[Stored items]
........
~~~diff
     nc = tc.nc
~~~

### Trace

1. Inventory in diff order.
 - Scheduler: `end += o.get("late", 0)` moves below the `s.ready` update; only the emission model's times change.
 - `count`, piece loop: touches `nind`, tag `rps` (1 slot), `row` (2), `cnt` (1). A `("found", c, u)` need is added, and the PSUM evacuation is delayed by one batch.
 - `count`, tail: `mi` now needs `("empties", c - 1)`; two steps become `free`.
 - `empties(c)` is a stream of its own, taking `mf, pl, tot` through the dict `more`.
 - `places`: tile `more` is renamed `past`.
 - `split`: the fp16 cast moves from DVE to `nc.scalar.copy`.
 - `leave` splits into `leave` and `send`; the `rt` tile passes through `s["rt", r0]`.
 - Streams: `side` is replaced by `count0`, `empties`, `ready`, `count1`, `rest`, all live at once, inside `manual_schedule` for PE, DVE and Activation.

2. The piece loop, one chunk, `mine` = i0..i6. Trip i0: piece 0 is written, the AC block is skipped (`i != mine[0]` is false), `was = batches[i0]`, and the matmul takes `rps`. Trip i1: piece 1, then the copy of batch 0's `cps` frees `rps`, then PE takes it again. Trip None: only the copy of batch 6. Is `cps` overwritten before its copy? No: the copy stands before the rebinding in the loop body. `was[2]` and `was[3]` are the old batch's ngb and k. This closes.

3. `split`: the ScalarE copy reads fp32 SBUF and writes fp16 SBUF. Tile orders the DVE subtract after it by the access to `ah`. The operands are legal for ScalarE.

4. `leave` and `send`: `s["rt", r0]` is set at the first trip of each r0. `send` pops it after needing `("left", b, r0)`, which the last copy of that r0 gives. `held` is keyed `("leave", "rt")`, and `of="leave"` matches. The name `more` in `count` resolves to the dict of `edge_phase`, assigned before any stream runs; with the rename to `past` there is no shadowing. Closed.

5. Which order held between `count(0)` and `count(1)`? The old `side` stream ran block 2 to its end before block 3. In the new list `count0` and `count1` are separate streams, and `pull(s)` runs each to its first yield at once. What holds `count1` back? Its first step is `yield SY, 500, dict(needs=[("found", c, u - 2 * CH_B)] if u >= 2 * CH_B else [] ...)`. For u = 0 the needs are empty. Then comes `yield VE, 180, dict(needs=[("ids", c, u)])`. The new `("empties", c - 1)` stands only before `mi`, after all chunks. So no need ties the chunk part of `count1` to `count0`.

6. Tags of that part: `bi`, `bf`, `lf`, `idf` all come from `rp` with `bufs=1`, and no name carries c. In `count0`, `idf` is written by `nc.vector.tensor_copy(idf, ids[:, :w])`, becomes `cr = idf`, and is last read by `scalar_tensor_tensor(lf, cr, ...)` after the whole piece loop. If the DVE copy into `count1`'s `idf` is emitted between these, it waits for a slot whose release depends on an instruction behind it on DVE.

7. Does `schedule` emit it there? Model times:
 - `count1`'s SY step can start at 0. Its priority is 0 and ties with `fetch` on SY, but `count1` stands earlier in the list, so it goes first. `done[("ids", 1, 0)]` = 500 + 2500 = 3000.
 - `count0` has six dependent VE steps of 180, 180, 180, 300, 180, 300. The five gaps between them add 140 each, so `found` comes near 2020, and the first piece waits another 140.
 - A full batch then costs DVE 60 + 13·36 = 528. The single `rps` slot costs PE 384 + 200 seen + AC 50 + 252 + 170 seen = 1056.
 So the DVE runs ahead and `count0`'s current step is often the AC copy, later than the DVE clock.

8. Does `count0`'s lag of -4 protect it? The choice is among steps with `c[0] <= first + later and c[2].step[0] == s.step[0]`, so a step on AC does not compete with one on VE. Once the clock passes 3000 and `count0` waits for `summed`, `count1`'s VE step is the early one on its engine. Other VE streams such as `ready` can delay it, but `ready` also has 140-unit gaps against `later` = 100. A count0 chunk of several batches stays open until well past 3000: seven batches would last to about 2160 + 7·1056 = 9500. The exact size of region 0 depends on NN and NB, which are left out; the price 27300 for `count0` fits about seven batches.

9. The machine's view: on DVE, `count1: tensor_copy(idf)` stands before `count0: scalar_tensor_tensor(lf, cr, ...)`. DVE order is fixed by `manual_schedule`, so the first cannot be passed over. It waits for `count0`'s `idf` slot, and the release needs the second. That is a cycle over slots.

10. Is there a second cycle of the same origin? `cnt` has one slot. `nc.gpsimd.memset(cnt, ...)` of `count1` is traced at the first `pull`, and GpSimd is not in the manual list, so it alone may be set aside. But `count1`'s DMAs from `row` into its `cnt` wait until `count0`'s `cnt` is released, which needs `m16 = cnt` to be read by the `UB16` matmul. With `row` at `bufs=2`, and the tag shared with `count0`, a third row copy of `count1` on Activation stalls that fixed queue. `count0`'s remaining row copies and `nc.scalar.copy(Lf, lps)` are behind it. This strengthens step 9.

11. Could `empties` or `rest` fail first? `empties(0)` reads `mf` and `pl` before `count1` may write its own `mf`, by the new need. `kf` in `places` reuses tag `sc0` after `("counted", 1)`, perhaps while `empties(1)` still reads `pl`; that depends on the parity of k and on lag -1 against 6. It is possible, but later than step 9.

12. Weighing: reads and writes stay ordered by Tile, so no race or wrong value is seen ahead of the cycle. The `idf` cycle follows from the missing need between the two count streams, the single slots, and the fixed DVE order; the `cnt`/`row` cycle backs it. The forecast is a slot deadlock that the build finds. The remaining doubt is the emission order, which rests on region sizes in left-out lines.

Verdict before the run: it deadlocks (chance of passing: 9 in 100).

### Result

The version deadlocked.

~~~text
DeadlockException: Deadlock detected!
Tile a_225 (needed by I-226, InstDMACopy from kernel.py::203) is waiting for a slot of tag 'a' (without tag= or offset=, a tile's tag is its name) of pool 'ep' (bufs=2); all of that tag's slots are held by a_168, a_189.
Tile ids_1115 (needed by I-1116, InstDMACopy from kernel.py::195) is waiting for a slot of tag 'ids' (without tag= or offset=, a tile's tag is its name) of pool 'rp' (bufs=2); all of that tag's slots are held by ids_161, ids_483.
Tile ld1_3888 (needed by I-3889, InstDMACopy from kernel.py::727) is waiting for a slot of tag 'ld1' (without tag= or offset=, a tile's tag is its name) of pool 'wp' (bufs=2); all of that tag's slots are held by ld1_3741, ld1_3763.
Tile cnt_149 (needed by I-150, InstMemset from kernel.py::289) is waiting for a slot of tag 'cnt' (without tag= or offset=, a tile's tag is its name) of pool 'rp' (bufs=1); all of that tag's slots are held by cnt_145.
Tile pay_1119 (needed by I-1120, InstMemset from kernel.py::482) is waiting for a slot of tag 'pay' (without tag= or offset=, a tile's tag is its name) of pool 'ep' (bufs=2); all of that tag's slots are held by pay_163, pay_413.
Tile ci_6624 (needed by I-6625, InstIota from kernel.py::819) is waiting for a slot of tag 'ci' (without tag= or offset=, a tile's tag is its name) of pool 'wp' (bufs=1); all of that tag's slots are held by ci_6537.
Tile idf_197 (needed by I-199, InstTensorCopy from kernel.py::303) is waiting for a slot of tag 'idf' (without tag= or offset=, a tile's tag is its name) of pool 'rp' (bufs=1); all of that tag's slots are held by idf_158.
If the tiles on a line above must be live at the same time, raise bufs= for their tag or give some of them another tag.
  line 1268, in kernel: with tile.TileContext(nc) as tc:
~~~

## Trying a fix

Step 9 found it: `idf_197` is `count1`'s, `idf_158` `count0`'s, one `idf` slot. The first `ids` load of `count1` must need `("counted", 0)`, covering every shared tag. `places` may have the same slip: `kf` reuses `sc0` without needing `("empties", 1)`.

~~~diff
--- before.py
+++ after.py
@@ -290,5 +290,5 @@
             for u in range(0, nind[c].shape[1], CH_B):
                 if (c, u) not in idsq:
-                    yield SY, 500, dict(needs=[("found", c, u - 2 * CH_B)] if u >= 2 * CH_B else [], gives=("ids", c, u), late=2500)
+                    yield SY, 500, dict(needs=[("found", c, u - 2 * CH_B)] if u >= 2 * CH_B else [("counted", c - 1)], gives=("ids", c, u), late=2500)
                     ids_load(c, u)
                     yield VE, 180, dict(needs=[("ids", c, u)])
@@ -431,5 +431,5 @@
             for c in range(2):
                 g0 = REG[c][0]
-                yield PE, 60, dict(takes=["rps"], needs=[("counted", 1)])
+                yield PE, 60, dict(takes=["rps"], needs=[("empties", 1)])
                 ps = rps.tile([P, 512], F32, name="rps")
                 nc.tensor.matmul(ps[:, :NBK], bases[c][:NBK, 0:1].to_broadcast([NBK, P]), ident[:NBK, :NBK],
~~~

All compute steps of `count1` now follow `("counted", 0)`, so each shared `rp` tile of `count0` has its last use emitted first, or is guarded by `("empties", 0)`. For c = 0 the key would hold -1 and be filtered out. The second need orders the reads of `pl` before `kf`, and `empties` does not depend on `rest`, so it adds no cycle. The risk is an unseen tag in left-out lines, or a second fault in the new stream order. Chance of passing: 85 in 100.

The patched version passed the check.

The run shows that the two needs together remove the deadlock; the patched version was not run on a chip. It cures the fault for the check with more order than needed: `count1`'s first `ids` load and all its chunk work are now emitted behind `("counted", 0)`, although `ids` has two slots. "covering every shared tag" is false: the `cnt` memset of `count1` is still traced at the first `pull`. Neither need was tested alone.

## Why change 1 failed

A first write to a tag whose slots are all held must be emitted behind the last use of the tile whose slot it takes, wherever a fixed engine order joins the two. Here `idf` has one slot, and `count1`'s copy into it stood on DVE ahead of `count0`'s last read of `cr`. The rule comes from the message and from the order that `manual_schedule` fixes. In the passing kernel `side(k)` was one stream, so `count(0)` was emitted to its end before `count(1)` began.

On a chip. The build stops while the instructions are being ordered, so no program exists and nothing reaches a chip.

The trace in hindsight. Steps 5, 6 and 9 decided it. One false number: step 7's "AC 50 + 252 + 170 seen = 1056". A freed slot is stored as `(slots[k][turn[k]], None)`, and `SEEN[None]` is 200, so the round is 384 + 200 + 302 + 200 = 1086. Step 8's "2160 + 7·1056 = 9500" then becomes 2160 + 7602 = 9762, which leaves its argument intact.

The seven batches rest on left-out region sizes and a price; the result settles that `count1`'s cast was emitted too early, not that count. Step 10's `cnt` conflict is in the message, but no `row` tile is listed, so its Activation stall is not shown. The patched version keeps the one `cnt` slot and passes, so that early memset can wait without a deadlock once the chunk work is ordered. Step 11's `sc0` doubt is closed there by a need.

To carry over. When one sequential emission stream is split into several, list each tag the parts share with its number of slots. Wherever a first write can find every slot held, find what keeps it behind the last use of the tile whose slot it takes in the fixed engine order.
........
Assignment:
Looking at the data above, write out exactly the lines that start at the one containing "no shadowing. Closed." and end at the one containing "So the DVE runs"; include both and nothing beyond.

Result below:
4. `leave` and `send`: `s["rt", r0]` is set at the first trip of each r0. `send` pops it after needing `("left", b, r0)`, which the last copy of that r0 gives. `held` is keyed `("leave", "rt")`, and `of="leave"` matches. The name `more` in `count` resolves to the dict of `edge_phase`, assigned before any stream runs; with the rename to `past` there is no shadowing. Closed.

5. Which order held between `count(0)` and `count(1)`? The old `side` stream ran block 2 to its end before block 3. In the new list `count0` and `count1` are separate streams, and `pull(s)` runs each to its first yield at once. What holds `count1` back? Its first step is `yield SY, 500, dict(needs=[("found", c, u - 2 * CH_B)] if u >= 2 * CH_B else [] ...)`. For u = 0 the needs are empty. Then comes `yield VE, 180, dict(needs=[("ids", c, u)])`. The new `("empties", c - 1)` stands only before `mi`, after all chunks. So no need ties the chunk part of `count1` to `count0`.

6. Tags of that part: `bi`, `bf`, `lf`, `idf` all come from `rp` with `bufs=1`, and no name carries c. In `count0`, `idf` is written by `nc.vector.tensor_copy(idf, ids[:, :w])`, becomes `cr = idf`, and is last read by `scalar_tensor_tensor(lf, cr, ...)` after the whole piece loop. If the DVE copy into `count1`'s `idf` is emitted between these, it waits for a slot whose release depends on an instruction behind it on DVE.

7. Does `schedule` emit it there? Model times:
 - `count1`'s SY step can start at 0. Its priority is 0 and ties with `fetch` on SY, but `count1` stands earlier in the list, so it goes first. `done[("ids", 1, 0)]` = 500 + 2500 = 3000.
 - `count0` has six dependent VE steps of 180, 180, 180, 300, 180, 300. The five gaps between them add 140 each, so `found` comes near 2020, and the first piece waits another 140.
 - A full batch then costs DVE 60 + 13·36 = 528. The single `rps` slot costs PE 384 + 200 seen + AC 50 + 252 + 170 seen = 1056.
 So the DVE runs ahead and `count0`'s current step is often the AC copy, later than the DVE clock.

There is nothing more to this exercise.